浓烟滚滚,我呛得睁不开眼。摸索着找到父亲的那箱资料,刚抱起,一根燃烧的横梁砸在面前,堵住了出路。
"爽朗!"程雨晴的声音越来越近。
"别进来!"我大喊,但为时已晚——她冲过火场,头发和袖子都着了火。
我脱下外套扑打她身上的火苗,她则拉着我往窗口冲。二楼不高,我们跳下去,摔在灌木丛里。
消防车的警笛声由远及近。我们瘫坐在马路对面,看着诊所被火吞噬。程雨晴突然大笑起来,笑得眼泪直流。
"都烧光了..."她哽咽道,"二十年...全都..."
我搂住她颤抖的肩膀:"不,最重要的东西我们带出来了。"
我拍拍怀中的防水袋——磁带和账簿完好无损。程雨晴怔怔地看着,突然吻住我,这个吻带着烟灰味和咸涩的泪水。
消防员扑灭了大火,但诊所已成废墟。警察做了笔录,但纵火犯早已逃之夭夭。
凌晨四点,我们精疲力竭地回到安全屋。程雨晴洗掉一身烟灰,发现手臂有轻微烧伤。我帮她涂药时,她突然说:
"我们结婚吧。"
我手一抖,药膏掉在地上:"什么?"
"就现在。"她眼神坚定,"不需要仪式,不需要戒指,只要你和我。"
我捧起她的脸:"为什么突然..."
"因为我今天才真正明白,"她眼中含泪,"生命太脆弱,我不想再浪费一分一秒。"
我吻了吻她的掌心:"好。"
没有戒指,程雨晴用手术缝合线在我们无名指上各绕了一圈,打了个外科结。
"这下你永远解不开了。"她笑着说,眼泪却掉下来。
我吻去她的泪水:"正合我意。"
我们相拥而眠,尽管外面风雨欲来,但此刻我们拥有了彼此。半梦半醒间,程雨晴轻声说:"明天去找那个记者吧,把磁带给他。"
"嗯。"我迷迷糊糊应着,"然后呢?"
"然后..."她的声音渐低,"找出我真正的父亲..."
我猛然清醒——她不相信林正南是她生父?那她认为是谁?但疲惫最终战胜了好奇,我沉沉睡去。
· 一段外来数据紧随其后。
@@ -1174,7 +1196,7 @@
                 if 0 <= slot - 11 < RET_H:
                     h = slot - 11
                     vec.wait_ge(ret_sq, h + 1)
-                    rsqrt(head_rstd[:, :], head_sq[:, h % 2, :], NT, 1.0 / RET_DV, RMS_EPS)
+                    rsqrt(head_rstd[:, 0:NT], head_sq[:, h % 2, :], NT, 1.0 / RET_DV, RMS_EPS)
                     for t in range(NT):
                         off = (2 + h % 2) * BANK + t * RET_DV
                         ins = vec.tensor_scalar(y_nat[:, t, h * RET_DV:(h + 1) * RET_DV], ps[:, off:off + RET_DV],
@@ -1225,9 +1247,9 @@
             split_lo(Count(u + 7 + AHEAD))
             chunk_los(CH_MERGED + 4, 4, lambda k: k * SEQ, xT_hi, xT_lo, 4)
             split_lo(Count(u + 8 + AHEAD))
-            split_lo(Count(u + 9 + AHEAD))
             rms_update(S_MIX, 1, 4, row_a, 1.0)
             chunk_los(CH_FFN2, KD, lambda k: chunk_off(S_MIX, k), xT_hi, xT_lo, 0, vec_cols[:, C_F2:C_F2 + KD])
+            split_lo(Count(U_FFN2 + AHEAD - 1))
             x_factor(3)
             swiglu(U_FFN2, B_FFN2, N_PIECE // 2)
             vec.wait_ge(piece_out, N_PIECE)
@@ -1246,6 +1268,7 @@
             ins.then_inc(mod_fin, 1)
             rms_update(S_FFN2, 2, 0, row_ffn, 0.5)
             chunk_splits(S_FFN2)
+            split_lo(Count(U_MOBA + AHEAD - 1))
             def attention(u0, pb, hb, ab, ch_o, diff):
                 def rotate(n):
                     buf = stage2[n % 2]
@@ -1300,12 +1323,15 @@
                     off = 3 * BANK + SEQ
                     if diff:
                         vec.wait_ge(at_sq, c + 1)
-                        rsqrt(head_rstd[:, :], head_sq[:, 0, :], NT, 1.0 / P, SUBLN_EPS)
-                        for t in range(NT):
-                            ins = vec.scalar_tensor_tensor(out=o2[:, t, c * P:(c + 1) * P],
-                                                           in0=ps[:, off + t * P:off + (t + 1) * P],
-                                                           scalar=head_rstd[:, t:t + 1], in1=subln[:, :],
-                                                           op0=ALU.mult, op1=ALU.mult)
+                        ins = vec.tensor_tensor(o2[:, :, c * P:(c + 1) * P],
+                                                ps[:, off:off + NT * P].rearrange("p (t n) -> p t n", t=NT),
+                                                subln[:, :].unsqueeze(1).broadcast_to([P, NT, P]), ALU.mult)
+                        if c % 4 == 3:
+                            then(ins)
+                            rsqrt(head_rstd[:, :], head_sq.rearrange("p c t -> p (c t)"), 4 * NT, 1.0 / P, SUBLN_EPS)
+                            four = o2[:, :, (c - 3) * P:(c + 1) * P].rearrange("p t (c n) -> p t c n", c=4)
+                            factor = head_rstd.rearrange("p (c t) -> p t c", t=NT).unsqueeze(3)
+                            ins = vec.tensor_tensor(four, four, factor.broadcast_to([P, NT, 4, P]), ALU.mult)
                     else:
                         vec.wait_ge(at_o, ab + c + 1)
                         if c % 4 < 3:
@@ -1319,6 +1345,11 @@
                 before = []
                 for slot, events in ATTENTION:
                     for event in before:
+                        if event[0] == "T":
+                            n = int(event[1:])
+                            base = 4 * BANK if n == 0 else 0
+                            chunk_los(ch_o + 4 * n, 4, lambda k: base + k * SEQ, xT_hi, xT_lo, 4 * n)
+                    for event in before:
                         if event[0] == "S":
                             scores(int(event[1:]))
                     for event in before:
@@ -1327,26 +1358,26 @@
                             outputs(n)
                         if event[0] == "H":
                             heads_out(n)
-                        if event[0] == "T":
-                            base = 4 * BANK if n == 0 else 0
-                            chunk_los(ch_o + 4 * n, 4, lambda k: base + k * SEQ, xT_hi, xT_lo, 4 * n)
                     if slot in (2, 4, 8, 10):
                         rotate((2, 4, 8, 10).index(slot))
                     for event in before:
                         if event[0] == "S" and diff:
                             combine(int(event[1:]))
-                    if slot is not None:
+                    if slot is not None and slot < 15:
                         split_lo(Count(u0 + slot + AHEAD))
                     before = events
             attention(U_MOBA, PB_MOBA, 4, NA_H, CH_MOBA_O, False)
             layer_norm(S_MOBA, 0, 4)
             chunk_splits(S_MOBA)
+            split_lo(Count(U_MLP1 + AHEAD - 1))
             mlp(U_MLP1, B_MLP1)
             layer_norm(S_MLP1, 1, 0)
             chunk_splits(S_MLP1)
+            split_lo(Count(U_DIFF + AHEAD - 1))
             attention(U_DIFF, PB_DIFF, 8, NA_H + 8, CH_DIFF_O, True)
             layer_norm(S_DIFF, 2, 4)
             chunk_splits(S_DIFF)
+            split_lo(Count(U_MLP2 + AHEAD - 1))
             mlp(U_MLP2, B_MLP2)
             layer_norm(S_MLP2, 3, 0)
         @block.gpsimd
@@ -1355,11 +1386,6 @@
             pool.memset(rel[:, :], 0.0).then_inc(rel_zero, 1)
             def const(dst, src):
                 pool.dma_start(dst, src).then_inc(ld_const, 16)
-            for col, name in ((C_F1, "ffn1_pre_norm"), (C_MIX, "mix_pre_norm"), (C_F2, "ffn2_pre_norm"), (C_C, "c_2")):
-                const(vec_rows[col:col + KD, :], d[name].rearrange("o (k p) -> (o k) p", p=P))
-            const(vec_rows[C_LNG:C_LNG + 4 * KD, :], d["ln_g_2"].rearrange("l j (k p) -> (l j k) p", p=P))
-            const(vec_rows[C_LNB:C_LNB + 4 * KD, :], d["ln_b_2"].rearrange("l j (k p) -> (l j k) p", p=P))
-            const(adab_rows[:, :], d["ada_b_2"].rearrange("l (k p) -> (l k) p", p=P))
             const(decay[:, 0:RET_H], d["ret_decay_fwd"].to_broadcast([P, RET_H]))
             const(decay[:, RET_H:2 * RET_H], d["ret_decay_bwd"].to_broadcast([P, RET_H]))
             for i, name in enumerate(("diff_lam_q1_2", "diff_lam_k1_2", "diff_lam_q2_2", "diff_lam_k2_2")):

梦中,我见到了父亲。他站在阳光里,对我微笑,说了什么我听不清,但感觉很温暖。醒来时,程雨晴已经起床,正在厨房煎蛋。
"早。"她回头一笑,手上的"戒指"还在,"我有个想法。"
"什么?"
"磁带里那个记者..."她翻出母亲的信,"我母亲说'已经联系了记者',会不会就是方叔叔?"